Problem to solve
Copy every line of the records below that holds the word "instructions".

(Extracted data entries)

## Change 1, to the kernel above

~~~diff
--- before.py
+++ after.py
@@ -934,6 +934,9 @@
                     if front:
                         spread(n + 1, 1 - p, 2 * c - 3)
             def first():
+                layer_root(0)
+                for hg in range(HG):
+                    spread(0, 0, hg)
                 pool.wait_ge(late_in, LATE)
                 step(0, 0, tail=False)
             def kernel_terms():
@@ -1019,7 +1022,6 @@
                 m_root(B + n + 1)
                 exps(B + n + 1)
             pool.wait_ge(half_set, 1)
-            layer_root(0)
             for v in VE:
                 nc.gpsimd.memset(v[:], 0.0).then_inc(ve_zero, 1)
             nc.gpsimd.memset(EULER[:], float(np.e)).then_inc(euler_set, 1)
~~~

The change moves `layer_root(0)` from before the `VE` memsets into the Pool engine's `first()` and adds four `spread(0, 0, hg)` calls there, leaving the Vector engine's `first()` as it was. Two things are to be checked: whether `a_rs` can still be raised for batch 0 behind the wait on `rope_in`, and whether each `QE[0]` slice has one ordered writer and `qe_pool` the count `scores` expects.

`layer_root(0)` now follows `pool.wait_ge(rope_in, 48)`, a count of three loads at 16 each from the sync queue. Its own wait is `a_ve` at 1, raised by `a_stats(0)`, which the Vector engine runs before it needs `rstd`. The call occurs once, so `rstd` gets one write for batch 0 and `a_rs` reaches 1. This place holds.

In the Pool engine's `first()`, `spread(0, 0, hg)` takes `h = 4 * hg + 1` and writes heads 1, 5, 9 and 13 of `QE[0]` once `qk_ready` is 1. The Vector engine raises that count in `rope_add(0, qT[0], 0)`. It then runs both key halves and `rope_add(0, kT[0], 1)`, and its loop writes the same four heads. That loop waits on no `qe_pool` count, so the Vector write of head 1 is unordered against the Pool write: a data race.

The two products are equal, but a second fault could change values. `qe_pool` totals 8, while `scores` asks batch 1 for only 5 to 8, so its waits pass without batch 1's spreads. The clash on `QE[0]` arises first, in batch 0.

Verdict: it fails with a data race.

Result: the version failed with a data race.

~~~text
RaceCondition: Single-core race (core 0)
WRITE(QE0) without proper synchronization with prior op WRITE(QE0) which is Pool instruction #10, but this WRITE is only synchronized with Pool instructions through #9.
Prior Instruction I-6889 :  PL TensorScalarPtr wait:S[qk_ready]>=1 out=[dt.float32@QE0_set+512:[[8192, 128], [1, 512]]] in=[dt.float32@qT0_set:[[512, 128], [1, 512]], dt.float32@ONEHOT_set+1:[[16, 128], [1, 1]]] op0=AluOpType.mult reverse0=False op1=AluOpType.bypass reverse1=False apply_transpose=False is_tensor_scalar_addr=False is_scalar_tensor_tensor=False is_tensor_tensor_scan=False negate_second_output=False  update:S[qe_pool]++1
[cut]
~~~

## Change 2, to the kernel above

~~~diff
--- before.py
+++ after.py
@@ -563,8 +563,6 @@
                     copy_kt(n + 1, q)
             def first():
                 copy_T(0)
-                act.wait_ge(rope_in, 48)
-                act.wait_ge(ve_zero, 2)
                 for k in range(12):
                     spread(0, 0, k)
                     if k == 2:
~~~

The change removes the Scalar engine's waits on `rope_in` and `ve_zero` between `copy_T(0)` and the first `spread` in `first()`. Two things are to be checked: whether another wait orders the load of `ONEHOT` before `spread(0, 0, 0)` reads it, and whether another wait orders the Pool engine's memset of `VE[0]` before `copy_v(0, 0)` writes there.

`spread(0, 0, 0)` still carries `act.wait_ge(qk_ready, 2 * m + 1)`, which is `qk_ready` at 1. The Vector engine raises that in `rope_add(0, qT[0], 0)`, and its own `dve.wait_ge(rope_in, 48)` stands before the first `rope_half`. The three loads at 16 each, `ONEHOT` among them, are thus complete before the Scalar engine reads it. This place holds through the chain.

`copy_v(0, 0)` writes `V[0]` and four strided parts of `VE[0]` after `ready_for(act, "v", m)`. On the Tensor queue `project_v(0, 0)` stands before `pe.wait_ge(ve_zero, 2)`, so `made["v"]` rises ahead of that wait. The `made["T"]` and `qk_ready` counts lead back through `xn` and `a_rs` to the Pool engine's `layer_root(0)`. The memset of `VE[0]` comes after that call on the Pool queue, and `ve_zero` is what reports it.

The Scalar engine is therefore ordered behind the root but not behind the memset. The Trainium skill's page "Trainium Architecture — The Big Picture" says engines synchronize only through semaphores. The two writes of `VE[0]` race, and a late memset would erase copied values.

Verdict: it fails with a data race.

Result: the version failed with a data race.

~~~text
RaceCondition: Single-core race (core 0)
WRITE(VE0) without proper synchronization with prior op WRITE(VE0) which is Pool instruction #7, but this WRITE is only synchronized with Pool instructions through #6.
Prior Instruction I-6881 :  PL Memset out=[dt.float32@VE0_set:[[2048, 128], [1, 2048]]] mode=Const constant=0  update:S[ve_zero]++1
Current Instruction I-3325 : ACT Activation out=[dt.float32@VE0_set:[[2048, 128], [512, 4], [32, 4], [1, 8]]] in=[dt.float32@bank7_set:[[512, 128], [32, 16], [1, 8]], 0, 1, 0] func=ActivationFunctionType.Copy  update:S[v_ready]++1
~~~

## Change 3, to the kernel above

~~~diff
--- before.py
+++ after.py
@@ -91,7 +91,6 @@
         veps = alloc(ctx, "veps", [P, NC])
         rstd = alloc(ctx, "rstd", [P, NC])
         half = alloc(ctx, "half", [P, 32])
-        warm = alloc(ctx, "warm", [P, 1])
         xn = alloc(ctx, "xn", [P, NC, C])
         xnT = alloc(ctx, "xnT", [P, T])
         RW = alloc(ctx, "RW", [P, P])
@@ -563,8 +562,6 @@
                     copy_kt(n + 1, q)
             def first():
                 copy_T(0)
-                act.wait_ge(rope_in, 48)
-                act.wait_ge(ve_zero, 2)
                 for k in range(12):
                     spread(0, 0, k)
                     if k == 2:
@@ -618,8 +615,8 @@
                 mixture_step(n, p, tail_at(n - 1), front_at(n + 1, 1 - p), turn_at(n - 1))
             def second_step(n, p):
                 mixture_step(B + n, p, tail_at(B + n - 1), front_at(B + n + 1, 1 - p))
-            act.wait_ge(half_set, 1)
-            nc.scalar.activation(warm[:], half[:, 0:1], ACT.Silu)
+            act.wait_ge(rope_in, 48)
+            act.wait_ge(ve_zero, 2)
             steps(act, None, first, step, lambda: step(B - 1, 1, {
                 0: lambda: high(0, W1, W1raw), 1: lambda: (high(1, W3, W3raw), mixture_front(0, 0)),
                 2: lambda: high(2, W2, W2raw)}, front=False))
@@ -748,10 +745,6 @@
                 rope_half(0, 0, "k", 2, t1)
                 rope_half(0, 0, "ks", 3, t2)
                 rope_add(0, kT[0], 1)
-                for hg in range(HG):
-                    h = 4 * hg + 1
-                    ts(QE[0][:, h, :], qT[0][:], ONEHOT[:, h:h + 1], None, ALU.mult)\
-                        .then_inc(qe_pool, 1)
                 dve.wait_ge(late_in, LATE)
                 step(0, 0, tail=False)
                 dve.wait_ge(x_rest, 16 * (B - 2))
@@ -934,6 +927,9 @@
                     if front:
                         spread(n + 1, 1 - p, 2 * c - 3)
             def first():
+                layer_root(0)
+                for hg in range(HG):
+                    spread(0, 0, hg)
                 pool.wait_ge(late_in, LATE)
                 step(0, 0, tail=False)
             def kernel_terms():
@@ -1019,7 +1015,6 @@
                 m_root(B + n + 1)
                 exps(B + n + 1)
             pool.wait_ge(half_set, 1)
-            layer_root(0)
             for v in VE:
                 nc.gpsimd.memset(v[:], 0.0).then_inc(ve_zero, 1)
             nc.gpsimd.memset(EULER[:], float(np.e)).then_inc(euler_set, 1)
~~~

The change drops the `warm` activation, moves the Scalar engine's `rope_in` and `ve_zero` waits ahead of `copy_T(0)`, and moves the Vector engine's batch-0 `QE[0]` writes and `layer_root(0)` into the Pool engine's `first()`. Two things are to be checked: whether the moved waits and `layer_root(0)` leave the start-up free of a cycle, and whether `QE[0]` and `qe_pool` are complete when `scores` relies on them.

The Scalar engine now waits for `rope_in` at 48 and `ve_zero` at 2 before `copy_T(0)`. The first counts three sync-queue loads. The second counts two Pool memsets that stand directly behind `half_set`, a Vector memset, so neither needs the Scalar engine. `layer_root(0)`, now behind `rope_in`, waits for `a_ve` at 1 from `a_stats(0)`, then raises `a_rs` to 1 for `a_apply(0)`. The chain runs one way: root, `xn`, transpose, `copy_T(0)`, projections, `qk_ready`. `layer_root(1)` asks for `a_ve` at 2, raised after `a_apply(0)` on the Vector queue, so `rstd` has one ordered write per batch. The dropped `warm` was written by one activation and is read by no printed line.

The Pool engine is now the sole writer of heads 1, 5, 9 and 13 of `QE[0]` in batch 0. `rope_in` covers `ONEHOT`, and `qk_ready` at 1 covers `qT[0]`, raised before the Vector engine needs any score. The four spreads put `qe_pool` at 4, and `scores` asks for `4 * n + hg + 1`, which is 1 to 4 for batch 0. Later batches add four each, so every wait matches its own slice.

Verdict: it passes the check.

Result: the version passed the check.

Your response
WRITE(QE0) without proper synchronization with prior op WRITE(QE0) which is Pool instruction #10, but this WRITE is only synchronized with Pool instructions through #9.
WRITE(VE0) without proper synchronization with prior op WRITE(VE0) which is Pool instruction #7, but this WRITE is only synchronized with Pool instructions through #6.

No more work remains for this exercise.